Tamra Reynolds: Hey Teri. Looking ahead in 2025, we expect U.S. regulators will once again consider sizeable increases to electricity rates. But just how much additional funding are these utilities seeking, and what will be the impact on consumers?

Lillian weighs in on this and is joined in the rate discussion with her colleague Steve Piper. Steve is also a research director at S&P Global and for many large investor-owned utilities, is the go-to expert on utility integrated resource planning. Here’s their conversation about the recent acceleration in rate filings.

Federico: Clearly, we’ve seen the number of rate cases filed each year on an upswing. Of course it has really accelerated following the COVID pandemic. Just to put some numbers around it, requested increases filed in 2024 — just the first half — were $12.3 billion, which followed 2023, where there was $18.1 billion and 2022 where there were $16.8 billion.

These numbers are pretty astronomical and probably eye-opening to most people, but when you look back to, say, the early 1980s when we had the generation construction boom to meet rising demand, total rate increases requested were about $12 billion in 1980. When you take it on an inflation adjusted basis, the 1980s numbers are really almost double the current levels.

Steve Piper: The inflationary effects have been, I would say relatively modest, but it’s important to point out that we were coming out of a period where there was really very little inflation. People noticed the change from low inflation to more moderate inflation, notwithstanding that maybe rates were lower than they needed to be for a long time, and then now are entering a period where they’re starting to grow.

Reynolds: The job of utility commissioners is to balance affordability with the spending needed to meet electricity demand growth and maintain reliability.

Are they striking the right balance?

Lillian highlights that more than a few jurisdictions might get tougher on utilities, in terms of constraining their rate base as a means to achieve affordability. We asked her whether she was seeing pushback on these rate increase requests.

Federico: Oh yes. There’s definitely a higher degree of pushback. Consumer advocates are much more vocal and outspoken than they were before, and they were never exactly shy and retiring, if you know what I mean. Anecdotally, we are seeing a more intensive review of utility costs across the board.
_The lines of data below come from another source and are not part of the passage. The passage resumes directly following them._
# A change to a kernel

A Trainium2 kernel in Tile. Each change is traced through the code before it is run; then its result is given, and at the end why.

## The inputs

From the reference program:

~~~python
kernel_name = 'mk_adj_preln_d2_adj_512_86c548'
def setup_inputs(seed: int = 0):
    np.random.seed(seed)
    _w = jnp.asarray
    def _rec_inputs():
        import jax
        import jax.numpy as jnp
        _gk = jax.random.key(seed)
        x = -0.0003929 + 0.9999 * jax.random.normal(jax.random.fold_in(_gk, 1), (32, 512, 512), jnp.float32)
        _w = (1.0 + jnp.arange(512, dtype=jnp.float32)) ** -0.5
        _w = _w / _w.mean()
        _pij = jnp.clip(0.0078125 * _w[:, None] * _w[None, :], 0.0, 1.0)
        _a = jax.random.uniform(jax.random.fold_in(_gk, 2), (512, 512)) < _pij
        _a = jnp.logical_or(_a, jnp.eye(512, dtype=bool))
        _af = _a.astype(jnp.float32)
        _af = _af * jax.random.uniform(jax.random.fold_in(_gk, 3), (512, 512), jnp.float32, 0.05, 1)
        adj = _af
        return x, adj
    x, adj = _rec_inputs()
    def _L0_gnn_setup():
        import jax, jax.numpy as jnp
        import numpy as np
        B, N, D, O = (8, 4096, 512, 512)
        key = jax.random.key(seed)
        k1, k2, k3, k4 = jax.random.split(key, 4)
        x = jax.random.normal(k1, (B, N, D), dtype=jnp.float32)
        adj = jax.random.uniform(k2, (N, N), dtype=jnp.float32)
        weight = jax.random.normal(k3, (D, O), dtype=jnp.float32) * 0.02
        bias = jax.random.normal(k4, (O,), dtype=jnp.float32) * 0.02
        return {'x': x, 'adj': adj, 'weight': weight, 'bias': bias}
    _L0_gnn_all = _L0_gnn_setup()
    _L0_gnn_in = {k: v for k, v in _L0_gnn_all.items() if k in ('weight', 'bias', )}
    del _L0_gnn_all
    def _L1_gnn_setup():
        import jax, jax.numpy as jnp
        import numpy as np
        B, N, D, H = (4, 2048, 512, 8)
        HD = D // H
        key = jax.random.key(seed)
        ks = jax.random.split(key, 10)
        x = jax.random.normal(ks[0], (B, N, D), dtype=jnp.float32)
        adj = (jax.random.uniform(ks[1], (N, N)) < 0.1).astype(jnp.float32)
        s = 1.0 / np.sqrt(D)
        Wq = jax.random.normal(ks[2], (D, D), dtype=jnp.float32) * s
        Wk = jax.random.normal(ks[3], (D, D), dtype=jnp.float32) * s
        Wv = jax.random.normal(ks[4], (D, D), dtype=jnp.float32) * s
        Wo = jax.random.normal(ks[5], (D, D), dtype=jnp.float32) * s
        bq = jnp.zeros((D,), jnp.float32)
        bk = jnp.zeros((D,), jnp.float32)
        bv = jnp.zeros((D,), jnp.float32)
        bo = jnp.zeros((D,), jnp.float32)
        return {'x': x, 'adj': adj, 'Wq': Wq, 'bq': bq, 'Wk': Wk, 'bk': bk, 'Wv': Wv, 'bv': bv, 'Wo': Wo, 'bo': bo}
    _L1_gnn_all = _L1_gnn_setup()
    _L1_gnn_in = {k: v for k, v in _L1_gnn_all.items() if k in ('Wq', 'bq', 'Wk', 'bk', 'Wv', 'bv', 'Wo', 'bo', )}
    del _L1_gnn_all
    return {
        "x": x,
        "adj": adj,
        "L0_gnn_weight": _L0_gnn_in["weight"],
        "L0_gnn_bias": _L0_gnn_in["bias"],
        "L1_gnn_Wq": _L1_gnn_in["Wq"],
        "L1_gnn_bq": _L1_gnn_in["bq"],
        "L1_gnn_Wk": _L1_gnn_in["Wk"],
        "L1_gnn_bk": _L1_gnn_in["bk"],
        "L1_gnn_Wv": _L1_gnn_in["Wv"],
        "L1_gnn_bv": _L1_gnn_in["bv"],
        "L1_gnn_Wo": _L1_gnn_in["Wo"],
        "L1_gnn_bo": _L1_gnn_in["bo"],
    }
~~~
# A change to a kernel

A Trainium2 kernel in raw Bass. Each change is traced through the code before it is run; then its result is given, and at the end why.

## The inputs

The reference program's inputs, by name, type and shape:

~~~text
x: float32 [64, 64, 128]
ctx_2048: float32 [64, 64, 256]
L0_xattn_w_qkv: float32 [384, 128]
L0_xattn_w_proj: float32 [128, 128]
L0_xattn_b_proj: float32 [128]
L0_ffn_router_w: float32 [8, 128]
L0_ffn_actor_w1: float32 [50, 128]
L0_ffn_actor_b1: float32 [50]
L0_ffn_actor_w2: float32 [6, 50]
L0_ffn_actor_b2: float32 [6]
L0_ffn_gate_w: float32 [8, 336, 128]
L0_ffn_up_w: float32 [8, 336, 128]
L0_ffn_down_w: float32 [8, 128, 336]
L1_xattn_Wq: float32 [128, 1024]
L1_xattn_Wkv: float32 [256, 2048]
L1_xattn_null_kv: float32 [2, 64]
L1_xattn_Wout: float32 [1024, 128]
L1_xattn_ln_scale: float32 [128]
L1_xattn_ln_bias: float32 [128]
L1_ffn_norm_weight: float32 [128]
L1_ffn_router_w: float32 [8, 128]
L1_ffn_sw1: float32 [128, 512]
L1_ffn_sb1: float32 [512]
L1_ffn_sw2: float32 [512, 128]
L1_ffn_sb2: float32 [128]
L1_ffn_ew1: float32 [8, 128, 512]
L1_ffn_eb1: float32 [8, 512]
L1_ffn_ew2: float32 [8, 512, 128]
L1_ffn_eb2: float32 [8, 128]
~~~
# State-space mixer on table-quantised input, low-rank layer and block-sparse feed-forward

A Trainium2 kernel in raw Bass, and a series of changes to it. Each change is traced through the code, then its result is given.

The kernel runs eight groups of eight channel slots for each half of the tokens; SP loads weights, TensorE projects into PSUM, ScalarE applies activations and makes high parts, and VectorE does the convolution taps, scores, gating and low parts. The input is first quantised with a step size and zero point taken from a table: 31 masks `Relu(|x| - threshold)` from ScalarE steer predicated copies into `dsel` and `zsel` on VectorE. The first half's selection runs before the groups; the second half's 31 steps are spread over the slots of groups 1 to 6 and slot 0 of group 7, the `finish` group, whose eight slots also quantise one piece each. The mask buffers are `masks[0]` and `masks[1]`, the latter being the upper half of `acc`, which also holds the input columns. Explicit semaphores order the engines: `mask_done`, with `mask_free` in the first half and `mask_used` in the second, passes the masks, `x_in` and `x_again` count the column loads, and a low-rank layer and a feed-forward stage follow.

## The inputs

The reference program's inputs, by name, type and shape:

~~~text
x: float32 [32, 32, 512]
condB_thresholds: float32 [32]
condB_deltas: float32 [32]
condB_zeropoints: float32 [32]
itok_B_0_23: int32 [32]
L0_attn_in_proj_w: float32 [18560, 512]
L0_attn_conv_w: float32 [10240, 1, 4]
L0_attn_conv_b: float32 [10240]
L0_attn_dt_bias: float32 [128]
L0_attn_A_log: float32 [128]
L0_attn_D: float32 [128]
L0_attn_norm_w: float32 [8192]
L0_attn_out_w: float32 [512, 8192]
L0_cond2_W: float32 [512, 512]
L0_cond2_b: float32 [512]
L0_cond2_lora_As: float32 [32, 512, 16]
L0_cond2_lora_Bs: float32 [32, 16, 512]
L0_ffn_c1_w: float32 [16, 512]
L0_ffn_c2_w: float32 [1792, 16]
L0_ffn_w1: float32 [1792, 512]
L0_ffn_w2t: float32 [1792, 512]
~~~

Commissioners are looking more rigorously at all types of expenses, even those that don’t necessarily move the needle much in terms of overall bill impacts. Things like management, incentive comp, and employee benefit costs, corporate travel, lobbying and regulatory expenses to name a few.

Those tend to be politically charged issues, but really at the end of the day, when you look at utilities, whole cost of service, those don’t really move the dial that much. Commissions are also beginning to question certain measures they may have agreed to in order to mitigate regulatory lag such as multi-year rate plans, deferral mechanisms that keep rates low in the near term, but exacerbate future rate hikes, and things like using year end rather than average test year values for things like reliability investment.

Of course, all of this adds up to keeping pressure on authorized ROEs and on regulators to prevent them from rising as quickly as interest rates may have been rising over the most recent couple of years. Lastly, some of the states that implemented retail competition are starting to question the efficacy of competitive markets for generation, and whether the market constructs that have evolved are truly competitive.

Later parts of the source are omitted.